Spaceman: An Astronaut’s Unlikely Journey to Unlock the Secrets of the Universe (Crown Archetype)
Mike Massimino’s childhood fascination with space was born the day Neil Armstrong set foot on the moon, but his journey to actually becoming an astronaut was as unlikely as it is compelling. He grew up in a blue-collar Long Island town where going to college was a big deal; going to space was unthinkable. He was six-foot- three, with poor eyesight and a fear of heights, and (he’ll be the first to tell you) never the best athlete or smartest kid in the class. Even after he made it through Columbia and MIT, he was rejected three times by NASA before he finally made the cut. With his new book, Spaceman: An Astronaut’s Unlikely Journey to Unlock the Secrets of the Universe, Massimino has written an inspiring ode to following your dreams and finding your place in this world—or out of it.
Massimino is a celebrity astronaut, the closest thing his generation has to an Armstrong or a John Glenn. He has 1.3 million Twitter followers, and has appeared on The Big Bang Theory, The Late Show with David Letterman, and more. In Spaceman, he puts the reader in the flightsuit, catapults them into space, and shows them the ins and outs of life in microgravity. With humor, humility, and intelligence, Massimino narrates the arduous process of becoming an astronaut – from training on T-38 jets to preparing, physically and mentally, for the journey to the cosmos. He recounts the surreal beauty of his first spacewalk with awe and childlike wonder, and candidly describes the fascinating complexity (and paralyzing anxiety) of making an emergency repair to the Hubble Space Telescope. How do you remove one-hundred- and-eleven very tiny screws from a machine that was never designed to be fixed, in space, all while worrying if you’re about to slip up and inadvertently ruin humankind’s chance discover life on other planets?
Massimino praises the innovation and camaraderie of the space program, revealing the affable nature that helped get him picked for missions in the first place (“Very few jerks have ever been to space,” he jokes). He writes movingly about the tragedy of losing friends in the Columbia shuttle accident, and about his enduring love for the Hubble, which he and his fellow astronauts would be tasked with saving on his final mission. His voice is magnetic and singular, an ordinary guy who made it into one of the most elite clubs in the world – those who have left the planet and lived to tell about it.
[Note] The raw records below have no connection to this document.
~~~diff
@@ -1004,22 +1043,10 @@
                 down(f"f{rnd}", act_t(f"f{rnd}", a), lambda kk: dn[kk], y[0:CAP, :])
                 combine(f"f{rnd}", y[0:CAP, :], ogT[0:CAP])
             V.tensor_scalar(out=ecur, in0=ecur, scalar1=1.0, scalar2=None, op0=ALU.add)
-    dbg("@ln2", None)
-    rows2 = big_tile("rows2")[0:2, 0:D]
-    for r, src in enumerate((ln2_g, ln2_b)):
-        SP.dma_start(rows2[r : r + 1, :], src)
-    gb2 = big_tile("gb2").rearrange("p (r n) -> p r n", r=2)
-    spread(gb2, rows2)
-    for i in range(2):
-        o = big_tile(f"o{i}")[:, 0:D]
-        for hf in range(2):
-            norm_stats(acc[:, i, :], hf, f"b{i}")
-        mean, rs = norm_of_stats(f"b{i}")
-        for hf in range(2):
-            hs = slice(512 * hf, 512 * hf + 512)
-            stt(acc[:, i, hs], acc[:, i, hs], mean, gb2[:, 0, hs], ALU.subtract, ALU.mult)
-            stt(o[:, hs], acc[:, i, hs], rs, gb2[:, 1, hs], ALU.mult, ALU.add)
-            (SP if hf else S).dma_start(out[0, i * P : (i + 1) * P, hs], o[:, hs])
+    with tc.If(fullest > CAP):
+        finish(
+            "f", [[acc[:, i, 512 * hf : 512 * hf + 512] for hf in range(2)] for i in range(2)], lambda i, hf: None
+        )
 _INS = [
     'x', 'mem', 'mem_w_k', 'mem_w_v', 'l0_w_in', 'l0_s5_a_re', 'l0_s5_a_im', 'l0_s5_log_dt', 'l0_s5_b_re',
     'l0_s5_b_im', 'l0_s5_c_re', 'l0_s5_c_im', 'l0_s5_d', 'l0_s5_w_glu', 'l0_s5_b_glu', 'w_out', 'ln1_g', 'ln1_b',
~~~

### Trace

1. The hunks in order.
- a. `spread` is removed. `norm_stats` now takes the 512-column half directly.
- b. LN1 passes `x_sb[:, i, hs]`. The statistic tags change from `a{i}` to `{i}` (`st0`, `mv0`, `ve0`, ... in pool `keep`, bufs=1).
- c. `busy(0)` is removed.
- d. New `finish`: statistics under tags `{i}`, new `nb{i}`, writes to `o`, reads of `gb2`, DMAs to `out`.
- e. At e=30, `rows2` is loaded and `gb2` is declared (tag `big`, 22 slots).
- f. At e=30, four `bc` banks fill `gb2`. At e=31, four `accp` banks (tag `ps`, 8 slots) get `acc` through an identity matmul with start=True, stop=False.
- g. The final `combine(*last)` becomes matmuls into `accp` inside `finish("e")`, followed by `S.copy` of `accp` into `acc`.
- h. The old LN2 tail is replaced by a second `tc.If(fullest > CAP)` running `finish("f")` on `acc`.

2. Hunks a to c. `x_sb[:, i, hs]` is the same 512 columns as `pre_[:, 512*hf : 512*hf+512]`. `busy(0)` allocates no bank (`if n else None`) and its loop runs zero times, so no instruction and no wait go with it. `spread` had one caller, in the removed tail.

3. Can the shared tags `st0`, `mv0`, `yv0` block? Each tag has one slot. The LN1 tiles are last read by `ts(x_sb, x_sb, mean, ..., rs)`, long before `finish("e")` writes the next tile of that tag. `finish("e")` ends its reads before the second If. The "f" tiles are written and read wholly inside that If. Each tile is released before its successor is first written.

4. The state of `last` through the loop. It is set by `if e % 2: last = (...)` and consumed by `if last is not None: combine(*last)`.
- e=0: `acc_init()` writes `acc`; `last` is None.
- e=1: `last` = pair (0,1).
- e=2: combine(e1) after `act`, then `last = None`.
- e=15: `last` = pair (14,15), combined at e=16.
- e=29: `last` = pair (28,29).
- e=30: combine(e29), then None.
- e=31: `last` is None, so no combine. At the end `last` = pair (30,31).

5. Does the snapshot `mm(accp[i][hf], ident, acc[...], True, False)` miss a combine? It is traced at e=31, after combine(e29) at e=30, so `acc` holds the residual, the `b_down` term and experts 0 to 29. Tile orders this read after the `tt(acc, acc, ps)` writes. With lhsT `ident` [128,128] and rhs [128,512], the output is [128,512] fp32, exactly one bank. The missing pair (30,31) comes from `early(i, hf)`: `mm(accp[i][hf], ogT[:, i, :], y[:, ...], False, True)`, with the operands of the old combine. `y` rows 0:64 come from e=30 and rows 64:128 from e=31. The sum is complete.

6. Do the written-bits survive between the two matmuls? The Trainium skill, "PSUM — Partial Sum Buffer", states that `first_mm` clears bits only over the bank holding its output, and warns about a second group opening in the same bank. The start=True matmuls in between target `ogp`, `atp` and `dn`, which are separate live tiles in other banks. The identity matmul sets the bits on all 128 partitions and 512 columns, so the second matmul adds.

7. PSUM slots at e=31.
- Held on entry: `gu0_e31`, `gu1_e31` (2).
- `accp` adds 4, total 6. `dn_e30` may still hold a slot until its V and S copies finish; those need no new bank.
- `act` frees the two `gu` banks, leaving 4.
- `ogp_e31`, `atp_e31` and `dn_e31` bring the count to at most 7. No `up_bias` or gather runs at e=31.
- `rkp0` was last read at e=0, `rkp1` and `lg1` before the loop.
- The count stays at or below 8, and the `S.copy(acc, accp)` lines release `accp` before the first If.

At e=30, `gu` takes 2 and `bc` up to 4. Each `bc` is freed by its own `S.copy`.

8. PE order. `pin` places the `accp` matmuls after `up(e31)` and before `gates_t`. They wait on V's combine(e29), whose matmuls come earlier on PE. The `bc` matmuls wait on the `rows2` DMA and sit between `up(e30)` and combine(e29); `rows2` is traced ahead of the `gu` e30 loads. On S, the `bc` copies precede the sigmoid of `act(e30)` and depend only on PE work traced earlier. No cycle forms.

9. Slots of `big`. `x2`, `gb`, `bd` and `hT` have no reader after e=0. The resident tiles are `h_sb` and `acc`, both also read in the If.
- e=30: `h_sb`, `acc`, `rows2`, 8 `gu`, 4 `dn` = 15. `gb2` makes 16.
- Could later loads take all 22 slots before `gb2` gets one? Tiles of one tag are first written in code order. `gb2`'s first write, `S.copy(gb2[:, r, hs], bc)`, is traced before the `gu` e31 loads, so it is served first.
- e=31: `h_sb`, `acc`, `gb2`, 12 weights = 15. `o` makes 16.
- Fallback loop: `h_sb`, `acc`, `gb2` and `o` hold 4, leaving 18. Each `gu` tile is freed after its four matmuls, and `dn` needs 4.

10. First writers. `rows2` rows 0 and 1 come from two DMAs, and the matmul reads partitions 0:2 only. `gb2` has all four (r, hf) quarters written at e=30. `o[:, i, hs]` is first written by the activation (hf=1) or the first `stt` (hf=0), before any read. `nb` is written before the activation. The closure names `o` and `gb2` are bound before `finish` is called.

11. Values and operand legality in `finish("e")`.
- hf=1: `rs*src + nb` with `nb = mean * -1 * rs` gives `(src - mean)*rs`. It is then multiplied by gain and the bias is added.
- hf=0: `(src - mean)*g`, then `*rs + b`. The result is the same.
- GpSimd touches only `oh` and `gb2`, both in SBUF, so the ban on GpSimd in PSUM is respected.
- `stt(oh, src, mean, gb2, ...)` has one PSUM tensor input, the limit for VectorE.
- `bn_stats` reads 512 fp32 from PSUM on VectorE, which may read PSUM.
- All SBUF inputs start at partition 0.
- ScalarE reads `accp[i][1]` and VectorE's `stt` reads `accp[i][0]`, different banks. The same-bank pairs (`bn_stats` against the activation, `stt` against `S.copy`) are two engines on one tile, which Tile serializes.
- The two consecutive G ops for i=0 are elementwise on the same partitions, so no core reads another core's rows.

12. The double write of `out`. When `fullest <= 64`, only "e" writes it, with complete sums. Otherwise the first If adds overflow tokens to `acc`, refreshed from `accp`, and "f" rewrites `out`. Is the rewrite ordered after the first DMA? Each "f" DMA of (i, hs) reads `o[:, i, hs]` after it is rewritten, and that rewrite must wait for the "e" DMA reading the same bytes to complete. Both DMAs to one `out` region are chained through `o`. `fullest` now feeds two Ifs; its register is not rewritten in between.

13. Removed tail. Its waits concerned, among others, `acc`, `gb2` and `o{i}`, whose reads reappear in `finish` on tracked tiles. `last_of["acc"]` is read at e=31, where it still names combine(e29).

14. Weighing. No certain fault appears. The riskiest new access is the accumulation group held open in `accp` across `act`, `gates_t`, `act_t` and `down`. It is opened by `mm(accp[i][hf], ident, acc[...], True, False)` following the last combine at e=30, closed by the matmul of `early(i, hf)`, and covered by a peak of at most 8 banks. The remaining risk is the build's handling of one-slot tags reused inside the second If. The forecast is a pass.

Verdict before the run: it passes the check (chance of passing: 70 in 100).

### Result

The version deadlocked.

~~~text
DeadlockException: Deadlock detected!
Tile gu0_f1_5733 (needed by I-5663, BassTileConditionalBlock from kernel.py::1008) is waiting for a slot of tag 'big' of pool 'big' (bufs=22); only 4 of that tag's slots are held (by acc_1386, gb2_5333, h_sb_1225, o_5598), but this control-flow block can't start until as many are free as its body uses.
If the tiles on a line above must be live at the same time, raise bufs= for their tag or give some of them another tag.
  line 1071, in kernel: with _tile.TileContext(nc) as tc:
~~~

Spaceman invites us into a rare, wonderful world where the nerdiest science meets the most thrilling adventure, and pulls back the curtain on just what having “the right stuff” really means.
Praise for Spaceman
“Every generation of astronauts needs a storyteller—a person with wit, humor, and passion who has lived our collective dreams of space exploration and returned to tell us all about it. Mike Massimino is that person. He's that Astronaut. And this is his story.”—Neil deGrasse Tyson
“Mike Massimino writes about space with an astronaut’s eye and an engineer's precision. You'll be impressed with his journey and his perspective on where a well-developed space program can take us in the future.”—Senator John Glenn
“Inspired by moonwalkers, Mike grew up, became an astronaut, and fixed the Hubble Space Telescope, all while remaining some kinda’ humble. You can’t help but follow him from Long Island to the bottom of the spacewalk practice pool, then 350 miles up and back. He’s a spaceman through and through; he tells how hard work can take you out of this world.”—Bill Nye, the Science Guy, CEO of the Planetary Society
“Like Mike Massimino, I was a kid in the 1960s who dreamed of being an astronaut. But I get seasick in a row boat, so turned to math. Massimino made it to space. And his incredible journeys, filled with grit, courage, suspense and thrills, are told with such candor and delight, that for a brief moment I felt I’d finally made it to space too. Read this book and be inspired to reach for the impossible.”—Brian Greene, Columbia University, author of The Fabric of the Cosmos
“A smooth combination of personal history and immersive storytelling…Massimino makes having "the right stuff" both breathtaking and formidable. A vivid, engrossing, and enthusiastically written memoir of aeronautic ambition.”—Kirkus Reviews, STARRED review
“Readers will be delighted and moved by retired astronaut Massimino’s almost childlike wonder and enthusiasm, coupled with his humility, as he recounts the magnificence of space, the camaraderie of NASA in good times and bad, and a genuine gratitude for his good fortune…This is an engaging and uplifting memoir that’s sure to give readers a deeper appreciation for the U.S. space program and inspire some future astronauts.”—Publishers Weekly
Mike Massimino served as an astronaut with the National Aeronautics and Space Administration from 1996 to 2014. He is the veteran of two NASA space flights, STS-109 aboard Space Shuttle Columbia in March 2002 and STS-125 aboard Space Shuttle Atlantis in May 2009. A graduate of Columbia University and the Massachusetts Institute of Technology, Massimino currently lives in New York City.